EXERCISE MATERIALS below:

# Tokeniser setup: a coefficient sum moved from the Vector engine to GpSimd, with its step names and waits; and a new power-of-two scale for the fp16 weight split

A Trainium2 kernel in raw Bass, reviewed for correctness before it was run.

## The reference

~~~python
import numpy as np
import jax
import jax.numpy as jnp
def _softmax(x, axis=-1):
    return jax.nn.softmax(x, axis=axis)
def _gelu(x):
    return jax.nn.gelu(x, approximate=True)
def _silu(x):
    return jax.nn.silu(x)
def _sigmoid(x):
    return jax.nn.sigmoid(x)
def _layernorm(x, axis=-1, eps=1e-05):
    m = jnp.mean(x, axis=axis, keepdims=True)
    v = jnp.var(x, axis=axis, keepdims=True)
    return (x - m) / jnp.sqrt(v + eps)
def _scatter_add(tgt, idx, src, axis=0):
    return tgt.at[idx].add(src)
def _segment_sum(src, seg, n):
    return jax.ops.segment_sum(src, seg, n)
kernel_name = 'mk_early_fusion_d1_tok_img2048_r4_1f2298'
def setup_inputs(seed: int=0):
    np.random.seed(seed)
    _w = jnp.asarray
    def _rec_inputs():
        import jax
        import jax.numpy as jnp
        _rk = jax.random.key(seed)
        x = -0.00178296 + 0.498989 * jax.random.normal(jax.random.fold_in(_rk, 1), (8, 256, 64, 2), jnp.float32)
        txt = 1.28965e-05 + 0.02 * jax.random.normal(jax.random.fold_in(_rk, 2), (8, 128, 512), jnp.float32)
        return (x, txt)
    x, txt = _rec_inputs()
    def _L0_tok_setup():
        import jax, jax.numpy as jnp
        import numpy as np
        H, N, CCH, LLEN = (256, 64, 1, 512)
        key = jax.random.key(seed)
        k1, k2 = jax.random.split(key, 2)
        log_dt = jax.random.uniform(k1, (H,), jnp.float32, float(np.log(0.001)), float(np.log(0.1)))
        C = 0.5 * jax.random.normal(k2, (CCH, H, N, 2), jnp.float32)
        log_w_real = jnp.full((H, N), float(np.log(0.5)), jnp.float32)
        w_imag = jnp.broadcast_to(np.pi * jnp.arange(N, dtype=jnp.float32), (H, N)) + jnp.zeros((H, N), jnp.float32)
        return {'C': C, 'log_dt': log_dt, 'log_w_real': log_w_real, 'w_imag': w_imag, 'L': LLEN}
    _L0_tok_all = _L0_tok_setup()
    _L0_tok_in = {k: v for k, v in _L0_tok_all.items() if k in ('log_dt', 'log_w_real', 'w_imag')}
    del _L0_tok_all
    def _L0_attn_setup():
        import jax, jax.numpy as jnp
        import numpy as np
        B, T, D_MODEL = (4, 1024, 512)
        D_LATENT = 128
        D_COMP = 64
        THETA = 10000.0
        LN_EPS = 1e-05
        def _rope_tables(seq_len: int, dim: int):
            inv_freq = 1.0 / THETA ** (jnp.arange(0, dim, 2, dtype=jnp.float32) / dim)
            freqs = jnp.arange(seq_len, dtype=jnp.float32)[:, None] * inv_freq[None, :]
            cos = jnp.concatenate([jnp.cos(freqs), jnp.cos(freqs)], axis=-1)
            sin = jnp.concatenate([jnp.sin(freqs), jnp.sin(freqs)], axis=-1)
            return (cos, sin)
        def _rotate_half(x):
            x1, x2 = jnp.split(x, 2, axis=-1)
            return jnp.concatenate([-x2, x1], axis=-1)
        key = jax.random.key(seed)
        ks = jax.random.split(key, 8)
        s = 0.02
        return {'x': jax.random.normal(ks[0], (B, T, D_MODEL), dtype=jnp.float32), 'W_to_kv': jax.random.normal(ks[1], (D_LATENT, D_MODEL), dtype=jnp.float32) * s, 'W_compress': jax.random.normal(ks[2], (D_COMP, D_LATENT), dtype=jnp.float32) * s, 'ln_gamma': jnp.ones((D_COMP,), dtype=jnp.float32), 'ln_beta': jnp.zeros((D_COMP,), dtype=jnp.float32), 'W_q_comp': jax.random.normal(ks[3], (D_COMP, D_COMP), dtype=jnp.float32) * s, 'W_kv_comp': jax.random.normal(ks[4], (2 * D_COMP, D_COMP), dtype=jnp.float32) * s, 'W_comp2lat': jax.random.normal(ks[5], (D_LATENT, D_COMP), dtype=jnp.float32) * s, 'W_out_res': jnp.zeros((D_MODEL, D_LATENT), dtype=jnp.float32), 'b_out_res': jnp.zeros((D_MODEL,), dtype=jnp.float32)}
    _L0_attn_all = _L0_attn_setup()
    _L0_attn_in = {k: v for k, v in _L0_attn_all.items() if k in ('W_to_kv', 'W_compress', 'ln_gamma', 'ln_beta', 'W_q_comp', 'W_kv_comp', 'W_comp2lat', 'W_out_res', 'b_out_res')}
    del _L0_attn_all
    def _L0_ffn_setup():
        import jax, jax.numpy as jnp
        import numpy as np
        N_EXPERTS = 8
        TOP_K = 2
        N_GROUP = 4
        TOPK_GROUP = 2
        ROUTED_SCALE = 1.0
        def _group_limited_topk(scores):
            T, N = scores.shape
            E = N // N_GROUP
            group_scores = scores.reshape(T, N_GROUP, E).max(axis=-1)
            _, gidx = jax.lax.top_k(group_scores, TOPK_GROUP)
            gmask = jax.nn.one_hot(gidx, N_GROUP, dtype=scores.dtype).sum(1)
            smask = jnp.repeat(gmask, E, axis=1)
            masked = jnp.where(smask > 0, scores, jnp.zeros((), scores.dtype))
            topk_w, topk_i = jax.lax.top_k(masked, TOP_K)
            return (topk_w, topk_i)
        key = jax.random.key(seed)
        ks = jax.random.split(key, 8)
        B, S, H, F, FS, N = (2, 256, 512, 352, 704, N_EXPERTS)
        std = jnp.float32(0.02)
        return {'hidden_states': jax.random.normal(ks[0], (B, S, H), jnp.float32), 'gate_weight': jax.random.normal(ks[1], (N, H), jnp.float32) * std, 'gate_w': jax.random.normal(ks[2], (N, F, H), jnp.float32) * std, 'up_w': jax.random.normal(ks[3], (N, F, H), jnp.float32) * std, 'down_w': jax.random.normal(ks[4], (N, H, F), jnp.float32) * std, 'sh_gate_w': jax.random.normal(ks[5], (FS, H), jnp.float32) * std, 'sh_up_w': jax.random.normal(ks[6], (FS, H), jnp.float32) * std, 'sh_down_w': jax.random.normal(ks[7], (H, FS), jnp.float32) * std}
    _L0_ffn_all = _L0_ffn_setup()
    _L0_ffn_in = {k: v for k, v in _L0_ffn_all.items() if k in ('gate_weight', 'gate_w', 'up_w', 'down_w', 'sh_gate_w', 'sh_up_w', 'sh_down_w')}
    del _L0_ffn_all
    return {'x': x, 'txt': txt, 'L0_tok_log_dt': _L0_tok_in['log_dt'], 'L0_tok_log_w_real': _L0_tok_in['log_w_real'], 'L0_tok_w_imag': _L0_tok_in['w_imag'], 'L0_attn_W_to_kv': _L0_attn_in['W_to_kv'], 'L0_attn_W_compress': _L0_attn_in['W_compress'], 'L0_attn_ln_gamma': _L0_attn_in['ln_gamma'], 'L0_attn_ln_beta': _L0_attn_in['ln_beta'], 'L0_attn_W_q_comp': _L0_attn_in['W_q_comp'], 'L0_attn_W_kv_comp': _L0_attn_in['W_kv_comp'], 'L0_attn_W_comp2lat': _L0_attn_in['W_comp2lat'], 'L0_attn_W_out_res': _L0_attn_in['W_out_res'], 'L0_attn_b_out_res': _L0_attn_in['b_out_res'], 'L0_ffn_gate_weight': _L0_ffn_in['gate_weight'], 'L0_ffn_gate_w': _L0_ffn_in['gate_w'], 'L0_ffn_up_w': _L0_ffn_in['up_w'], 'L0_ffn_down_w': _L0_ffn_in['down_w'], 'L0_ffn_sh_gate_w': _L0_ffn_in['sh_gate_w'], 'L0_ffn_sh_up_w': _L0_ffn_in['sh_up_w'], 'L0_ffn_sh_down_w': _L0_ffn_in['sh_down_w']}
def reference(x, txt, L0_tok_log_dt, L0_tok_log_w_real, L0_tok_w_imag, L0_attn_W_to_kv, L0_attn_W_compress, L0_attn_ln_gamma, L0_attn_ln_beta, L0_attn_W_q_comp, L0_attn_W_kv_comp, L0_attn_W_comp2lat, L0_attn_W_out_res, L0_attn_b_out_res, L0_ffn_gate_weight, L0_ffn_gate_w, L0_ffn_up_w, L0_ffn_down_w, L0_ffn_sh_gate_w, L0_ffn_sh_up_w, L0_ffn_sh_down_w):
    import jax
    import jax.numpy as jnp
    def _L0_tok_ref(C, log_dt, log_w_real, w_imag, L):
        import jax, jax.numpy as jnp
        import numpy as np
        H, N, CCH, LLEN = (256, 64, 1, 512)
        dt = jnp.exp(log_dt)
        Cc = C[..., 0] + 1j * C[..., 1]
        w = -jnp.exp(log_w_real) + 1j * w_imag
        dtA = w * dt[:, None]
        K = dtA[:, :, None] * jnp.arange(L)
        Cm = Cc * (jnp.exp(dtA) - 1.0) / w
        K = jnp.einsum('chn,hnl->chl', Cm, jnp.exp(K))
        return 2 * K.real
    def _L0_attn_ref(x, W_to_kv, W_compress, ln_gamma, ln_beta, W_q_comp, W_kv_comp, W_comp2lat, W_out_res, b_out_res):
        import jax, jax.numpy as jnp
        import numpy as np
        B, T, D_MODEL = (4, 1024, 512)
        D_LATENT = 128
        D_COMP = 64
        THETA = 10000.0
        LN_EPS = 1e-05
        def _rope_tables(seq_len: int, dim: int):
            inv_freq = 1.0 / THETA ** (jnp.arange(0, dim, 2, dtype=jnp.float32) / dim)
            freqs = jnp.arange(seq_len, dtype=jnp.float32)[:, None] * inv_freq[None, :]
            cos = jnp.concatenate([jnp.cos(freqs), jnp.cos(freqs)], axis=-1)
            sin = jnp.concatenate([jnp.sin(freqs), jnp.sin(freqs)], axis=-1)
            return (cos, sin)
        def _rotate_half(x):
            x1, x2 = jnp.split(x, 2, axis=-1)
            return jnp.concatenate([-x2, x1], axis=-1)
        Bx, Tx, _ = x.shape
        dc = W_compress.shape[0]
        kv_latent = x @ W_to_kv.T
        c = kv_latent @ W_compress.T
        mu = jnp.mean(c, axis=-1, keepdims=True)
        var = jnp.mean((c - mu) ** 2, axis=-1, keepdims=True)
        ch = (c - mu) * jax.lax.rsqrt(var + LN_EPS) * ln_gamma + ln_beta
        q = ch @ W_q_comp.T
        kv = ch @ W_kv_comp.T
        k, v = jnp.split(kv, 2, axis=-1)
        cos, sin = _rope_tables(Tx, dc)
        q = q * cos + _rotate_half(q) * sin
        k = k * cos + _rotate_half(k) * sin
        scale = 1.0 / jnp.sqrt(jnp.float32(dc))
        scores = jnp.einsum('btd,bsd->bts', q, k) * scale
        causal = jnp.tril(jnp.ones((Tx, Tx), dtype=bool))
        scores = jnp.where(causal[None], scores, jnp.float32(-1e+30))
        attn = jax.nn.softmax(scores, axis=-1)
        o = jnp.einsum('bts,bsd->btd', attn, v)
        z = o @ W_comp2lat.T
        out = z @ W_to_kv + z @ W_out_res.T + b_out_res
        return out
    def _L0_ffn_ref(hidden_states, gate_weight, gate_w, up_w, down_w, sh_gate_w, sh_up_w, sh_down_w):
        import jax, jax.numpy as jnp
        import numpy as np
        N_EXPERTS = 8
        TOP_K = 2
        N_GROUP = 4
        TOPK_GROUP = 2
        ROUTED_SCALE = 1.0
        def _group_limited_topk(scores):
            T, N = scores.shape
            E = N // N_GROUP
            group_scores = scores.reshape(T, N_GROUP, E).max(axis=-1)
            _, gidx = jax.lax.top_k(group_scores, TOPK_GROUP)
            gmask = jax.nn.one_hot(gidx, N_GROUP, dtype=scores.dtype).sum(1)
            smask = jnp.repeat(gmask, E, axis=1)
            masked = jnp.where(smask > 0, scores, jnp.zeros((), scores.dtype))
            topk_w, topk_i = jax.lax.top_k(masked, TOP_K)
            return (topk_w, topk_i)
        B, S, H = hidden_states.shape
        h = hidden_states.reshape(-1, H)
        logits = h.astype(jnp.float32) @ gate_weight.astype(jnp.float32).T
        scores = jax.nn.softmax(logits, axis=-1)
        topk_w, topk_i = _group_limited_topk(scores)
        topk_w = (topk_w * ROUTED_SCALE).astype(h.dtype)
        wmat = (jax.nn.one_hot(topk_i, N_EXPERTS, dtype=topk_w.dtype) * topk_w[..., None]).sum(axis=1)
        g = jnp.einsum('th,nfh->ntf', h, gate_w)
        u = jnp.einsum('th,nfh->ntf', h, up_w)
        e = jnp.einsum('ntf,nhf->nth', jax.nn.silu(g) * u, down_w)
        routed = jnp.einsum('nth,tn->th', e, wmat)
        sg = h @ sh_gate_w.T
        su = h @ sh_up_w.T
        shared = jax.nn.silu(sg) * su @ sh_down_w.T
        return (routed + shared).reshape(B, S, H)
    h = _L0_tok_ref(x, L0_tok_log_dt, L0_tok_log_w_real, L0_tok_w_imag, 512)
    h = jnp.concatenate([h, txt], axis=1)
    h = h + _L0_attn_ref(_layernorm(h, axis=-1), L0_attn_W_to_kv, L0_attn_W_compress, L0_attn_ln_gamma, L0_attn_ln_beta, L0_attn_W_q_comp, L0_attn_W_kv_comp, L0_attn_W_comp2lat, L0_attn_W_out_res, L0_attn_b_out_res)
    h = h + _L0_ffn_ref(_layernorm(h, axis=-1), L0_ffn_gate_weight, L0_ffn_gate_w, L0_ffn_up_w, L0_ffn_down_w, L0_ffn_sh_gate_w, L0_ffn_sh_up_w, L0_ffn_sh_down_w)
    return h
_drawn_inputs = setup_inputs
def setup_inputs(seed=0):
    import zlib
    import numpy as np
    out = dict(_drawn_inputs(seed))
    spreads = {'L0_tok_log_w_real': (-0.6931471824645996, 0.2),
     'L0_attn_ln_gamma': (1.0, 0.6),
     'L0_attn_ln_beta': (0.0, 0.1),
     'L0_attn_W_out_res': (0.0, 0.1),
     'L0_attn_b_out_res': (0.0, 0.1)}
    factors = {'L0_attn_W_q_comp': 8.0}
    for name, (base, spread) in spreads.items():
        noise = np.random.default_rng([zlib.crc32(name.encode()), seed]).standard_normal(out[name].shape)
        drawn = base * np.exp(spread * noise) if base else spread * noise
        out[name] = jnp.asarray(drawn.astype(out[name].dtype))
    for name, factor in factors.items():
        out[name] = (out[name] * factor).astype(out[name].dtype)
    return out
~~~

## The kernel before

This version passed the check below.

End of EXERCISE MATERIALS.

→ AIM OF THE TASK
In the listing above, find the line containing "routed = jnp.einsum('nth,tn->th', e, wmat)" and the line containing "L0_attn_W_comp2lat, L0_attn_W_out_res, L0_attn_b_out_res)", then repeat those two lines and everything between them exactly.

→ EXERCISE ANSWER
        routed = jnp.einsum('nth,tn->th', e, wmat)
        sg = h @ sh_gate_w.T
        su = h @ sh_up_w.T
        shared = jax.nn.silu(sg) * su @ sh_down_w.T
        return (routed + shared).reshape(B, S, H)
    h = _L0_tok_ref(x, L0_tok_log_dt, L0_tok_log_w_real, L0_tok_w_imag, 512)
    h = jnp.concatenate([h, txt], axis=1)
    h = h + _L0_attn_ref(_layernorm(h, axis=-1), L0_attn_W_to_kv, L0_attn_W_compress, L0_attn_ln_gamma, L0_attn_ln_beta, L0_attn_W_q_comp, L0_attn_W_kv_comp, L0_attn_W_comp2lat, L0_attn_W_out_res, L0_attn_b_out_res)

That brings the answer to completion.